If a line in the listing below holds the word "update", it counts toward the total; report that total alone.

══════════════════════════════

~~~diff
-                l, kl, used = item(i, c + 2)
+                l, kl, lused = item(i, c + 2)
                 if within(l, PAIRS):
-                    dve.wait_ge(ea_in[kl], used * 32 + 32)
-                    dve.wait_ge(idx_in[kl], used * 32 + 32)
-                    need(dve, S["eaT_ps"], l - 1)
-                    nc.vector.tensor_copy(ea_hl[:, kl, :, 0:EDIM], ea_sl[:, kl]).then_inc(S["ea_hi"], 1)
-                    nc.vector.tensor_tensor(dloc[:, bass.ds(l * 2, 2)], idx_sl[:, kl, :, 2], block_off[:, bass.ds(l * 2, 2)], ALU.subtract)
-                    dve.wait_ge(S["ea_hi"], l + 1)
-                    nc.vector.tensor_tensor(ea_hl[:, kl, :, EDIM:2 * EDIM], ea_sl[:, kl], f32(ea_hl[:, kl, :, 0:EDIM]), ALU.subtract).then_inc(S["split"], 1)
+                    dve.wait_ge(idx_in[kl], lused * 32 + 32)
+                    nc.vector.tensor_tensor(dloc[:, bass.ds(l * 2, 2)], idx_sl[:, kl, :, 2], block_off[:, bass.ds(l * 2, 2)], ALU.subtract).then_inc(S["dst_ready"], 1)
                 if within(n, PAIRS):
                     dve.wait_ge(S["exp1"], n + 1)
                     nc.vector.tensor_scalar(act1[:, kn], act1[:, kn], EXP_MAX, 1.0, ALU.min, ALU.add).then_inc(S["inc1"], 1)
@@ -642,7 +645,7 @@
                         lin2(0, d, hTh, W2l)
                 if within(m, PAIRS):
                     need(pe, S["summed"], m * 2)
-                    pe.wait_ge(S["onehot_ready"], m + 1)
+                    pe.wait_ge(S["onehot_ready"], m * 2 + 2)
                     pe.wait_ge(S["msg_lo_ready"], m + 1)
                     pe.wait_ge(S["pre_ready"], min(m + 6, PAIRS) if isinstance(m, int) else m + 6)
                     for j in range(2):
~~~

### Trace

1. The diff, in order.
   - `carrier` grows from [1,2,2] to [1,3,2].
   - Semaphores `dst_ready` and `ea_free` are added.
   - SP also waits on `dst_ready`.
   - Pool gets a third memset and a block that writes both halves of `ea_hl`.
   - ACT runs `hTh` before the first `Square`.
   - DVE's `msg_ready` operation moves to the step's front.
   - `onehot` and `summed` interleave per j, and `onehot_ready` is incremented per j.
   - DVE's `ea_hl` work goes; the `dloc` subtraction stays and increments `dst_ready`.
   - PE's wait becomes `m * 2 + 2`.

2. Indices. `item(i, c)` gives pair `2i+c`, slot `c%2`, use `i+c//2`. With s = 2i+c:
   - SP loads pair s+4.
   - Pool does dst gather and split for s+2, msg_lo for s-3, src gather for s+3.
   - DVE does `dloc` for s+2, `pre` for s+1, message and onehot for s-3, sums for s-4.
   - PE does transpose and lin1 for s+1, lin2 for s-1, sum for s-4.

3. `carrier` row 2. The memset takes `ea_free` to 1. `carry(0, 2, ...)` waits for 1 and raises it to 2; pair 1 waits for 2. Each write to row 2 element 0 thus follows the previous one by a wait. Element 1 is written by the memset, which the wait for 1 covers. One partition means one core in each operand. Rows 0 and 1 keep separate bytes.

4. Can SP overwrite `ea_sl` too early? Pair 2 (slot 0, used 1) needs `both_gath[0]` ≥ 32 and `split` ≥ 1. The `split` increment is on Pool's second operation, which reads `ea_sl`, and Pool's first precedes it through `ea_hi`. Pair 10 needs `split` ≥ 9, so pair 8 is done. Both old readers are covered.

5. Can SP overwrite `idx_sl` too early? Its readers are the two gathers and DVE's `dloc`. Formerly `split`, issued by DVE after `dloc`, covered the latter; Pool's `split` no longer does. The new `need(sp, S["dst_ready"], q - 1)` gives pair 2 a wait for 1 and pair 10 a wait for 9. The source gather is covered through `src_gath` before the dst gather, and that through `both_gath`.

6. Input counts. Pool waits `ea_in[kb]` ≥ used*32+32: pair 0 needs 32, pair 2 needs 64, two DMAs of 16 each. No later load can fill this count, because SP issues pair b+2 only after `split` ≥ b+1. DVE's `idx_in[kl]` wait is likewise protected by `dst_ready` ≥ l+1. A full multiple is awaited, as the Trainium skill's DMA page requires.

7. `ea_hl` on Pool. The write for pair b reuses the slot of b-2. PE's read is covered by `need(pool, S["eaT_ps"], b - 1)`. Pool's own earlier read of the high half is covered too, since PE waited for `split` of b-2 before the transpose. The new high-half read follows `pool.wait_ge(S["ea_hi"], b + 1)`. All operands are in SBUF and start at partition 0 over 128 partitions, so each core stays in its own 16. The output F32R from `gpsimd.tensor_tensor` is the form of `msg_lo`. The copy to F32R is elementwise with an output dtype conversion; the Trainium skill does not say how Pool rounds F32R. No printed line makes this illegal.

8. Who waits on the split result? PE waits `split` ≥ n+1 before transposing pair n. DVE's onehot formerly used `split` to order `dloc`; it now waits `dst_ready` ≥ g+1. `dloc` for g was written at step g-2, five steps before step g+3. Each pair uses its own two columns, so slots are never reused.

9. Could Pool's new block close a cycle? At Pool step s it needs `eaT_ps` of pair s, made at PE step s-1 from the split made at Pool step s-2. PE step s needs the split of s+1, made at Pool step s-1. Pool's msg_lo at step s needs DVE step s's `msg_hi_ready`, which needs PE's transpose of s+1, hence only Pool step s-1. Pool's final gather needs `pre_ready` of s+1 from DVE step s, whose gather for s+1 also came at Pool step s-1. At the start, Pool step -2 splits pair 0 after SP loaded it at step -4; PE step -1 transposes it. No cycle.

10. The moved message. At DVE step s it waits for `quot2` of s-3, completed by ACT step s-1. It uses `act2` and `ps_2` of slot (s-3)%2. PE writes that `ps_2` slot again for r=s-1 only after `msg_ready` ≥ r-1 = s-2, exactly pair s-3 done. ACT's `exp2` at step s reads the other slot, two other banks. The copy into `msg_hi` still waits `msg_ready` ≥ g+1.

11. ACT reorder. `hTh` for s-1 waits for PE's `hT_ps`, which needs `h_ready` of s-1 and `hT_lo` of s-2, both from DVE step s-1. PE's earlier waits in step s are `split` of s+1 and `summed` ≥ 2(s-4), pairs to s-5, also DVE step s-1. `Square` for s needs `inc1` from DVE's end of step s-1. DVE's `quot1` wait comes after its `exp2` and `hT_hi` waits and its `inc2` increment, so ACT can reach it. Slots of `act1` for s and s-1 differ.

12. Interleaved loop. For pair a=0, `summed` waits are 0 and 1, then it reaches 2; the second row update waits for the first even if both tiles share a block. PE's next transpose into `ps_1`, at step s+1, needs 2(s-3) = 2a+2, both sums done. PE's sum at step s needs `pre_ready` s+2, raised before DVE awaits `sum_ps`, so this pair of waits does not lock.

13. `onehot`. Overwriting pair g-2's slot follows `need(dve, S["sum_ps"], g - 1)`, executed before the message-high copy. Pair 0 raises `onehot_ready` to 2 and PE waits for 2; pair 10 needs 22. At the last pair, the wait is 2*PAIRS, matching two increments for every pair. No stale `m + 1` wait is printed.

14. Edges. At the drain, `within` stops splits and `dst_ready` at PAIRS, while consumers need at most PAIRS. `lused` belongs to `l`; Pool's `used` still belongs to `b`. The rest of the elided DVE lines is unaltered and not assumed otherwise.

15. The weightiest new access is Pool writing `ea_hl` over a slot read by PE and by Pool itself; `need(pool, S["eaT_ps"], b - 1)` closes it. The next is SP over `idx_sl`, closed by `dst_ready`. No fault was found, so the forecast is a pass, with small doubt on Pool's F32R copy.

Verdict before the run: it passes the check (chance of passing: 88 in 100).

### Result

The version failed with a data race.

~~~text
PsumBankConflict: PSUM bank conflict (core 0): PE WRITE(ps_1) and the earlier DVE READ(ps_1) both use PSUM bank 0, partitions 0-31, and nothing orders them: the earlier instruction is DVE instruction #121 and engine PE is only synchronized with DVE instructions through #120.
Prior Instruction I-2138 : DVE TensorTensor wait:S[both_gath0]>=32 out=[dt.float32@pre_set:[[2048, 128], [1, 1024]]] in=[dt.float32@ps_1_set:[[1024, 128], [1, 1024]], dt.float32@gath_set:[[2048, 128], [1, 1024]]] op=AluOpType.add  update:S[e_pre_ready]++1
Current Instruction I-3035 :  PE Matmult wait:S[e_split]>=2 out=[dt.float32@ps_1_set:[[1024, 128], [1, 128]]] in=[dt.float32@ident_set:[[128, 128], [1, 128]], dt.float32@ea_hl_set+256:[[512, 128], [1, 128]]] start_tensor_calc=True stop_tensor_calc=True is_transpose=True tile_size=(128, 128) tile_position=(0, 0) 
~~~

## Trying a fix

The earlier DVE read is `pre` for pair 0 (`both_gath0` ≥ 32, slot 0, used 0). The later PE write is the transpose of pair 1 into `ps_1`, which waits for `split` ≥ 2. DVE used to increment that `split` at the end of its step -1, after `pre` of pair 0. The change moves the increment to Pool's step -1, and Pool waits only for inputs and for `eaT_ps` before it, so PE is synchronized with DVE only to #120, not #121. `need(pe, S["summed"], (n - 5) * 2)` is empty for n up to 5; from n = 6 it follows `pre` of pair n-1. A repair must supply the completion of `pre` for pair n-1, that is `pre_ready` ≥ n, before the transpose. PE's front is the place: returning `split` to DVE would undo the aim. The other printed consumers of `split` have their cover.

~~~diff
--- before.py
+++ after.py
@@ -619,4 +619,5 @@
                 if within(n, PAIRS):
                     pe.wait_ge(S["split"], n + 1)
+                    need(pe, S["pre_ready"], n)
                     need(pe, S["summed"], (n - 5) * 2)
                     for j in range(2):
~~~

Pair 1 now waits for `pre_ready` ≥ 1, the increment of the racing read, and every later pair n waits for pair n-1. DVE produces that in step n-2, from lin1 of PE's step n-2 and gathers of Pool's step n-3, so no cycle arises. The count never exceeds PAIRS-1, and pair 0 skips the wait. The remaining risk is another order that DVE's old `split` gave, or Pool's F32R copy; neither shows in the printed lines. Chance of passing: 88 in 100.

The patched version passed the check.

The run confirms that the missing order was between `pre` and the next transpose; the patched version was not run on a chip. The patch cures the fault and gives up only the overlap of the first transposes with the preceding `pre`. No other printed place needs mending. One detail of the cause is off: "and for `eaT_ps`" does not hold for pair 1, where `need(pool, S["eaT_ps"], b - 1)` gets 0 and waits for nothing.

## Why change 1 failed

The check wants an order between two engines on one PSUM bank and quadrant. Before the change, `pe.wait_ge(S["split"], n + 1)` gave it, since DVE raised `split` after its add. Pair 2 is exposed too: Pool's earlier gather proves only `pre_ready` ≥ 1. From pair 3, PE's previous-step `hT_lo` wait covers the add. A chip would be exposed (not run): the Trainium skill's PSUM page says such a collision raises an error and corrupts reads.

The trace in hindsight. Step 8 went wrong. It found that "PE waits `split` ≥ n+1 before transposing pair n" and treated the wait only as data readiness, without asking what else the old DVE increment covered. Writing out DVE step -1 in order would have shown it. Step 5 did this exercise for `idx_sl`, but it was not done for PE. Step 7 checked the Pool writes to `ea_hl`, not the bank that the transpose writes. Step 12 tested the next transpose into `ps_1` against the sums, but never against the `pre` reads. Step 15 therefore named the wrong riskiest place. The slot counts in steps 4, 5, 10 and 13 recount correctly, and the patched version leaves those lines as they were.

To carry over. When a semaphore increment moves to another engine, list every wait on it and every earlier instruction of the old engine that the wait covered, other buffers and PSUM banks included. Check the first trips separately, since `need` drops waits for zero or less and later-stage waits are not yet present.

══════════════════════════════

» **Answer section**: 2